### Data items

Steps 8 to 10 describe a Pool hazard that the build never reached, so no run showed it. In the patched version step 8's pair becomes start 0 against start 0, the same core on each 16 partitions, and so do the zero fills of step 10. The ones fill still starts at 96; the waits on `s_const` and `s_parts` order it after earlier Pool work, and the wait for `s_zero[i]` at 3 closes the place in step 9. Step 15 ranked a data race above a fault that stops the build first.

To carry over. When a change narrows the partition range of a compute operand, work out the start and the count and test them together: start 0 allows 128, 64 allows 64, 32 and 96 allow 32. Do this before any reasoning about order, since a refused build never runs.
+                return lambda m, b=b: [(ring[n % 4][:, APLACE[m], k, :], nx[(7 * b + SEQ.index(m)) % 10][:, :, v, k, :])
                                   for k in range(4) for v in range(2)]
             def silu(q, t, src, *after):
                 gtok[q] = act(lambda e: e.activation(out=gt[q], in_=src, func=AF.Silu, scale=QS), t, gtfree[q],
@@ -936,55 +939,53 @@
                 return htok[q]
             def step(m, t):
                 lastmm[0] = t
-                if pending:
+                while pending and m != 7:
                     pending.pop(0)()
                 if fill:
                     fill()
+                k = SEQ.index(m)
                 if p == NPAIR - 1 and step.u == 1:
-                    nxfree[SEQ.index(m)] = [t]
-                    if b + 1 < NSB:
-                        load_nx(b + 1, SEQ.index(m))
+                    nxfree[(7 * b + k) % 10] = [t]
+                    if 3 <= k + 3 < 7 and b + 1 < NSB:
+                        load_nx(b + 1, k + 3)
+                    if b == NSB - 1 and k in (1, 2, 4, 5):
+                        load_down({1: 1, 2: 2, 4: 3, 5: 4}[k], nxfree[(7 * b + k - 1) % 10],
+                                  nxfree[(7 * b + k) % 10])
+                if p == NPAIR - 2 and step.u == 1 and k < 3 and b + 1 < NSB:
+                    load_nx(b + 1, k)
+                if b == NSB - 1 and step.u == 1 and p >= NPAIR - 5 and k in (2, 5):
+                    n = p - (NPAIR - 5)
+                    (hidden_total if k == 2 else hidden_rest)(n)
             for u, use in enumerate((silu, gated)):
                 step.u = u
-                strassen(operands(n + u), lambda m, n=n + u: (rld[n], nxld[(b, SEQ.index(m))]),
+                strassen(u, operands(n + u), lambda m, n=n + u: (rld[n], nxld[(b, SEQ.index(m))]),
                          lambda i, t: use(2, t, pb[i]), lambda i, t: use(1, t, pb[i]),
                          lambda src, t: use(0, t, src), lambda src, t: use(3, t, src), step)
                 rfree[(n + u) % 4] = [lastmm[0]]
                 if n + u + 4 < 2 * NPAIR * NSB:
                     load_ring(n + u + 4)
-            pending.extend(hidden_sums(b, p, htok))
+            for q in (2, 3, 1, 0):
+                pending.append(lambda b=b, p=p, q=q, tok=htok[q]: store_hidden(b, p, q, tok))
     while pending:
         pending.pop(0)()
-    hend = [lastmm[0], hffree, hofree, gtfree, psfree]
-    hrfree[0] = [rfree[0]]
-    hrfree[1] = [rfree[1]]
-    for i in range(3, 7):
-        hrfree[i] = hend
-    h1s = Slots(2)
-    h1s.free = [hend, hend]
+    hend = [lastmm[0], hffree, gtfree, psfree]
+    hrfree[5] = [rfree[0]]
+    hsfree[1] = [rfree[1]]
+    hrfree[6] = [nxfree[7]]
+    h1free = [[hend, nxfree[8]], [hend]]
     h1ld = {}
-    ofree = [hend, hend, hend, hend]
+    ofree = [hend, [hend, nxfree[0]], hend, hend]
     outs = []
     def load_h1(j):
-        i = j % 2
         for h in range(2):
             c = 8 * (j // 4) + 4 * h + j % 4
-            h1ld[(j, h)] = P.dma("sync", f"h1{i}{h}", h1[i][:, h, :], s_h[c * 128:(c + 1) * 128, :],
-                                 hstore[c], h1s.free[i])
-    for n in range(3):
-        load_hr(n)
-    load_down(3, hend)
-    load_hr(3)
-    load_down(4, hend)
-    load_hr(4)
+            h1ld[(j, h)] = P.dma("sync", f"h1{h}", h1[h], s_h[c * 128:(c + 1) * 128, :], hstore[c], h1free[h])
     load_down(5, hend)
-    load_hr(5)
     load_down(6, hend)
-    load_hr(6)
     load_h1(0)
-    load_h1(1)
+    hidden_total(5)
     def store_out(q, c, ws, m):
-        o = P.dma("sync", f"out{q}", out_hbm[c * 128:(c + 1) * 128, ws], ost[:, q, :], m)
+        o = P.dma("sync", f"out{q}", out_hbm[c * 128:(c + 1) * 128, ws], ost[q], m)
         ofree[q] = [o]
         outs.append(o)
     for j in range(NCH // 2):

### Required action
Output only the lines from the line that contains "h1s = Slots(2)" through the end of the entries, both included, exactly as they appear.

### Solution
-    h1s = Slots(2)
-    h1s.free = [hend, hend]
+    hend = [lastmm[0], hffree, gtfree, psfree]
+    hrfree[5] = [rfree[0]]
+    hsfree[1] = [rfree[1]]
+    hrfree[6] = [nxfree[7]]
+    h1free = [[hend, nxfree[8]], [hend]]
     h1ld = {}
-    ofree = [hend, hend, hend, hend]
+    ofree = [hend, [hend, nxfree[0]], hend, hend]
     outs = []
     def load_h1(j):
-        i = j % 2
         for h in range(2):
             c = 8 * (j // 4) + 4 * h + j % 4
-            h1ld[(j, h)] = P.dma("sync", f"h1{i}{h}", h1[i][:, h, :], s_h[c * 128:(c + 1) * 128, :],
-                                 hstore[c], h1s.free[i])
-    for n in range(3):
-        load_hr(n)
-    load_down(3, hend)
-    load_hr(3)
-    load_down(4, hend)
-    load_hr(4)
+            h1ld[(j, h)] = P.dma("sync", f"h1{h}", h1[h], s_h[c * 128:(c + 1) * 128, :], hstore[c], h1free[h])
     load_down(5, hend)
-    load_hr(5)
     load_down(6, hend)
-    load_hr(6)
     load_h1(0)
-    load_h1(1)
+    hidden_total(5)
     def store_out(q, c, ws, m):
-        o = P.dma("sync", f"out{q}", out_hbm[c * 128:(c + 1) * 128, ws], ost[:, q, :], m)
+        o = P.dma("sync", f"out{q}", out_hbm[c * 128:(c + 1) * 128, ws], ost[q], m)
         ofree[q] = [o]
         outs.append(o)
     for j in range(NCH // 2):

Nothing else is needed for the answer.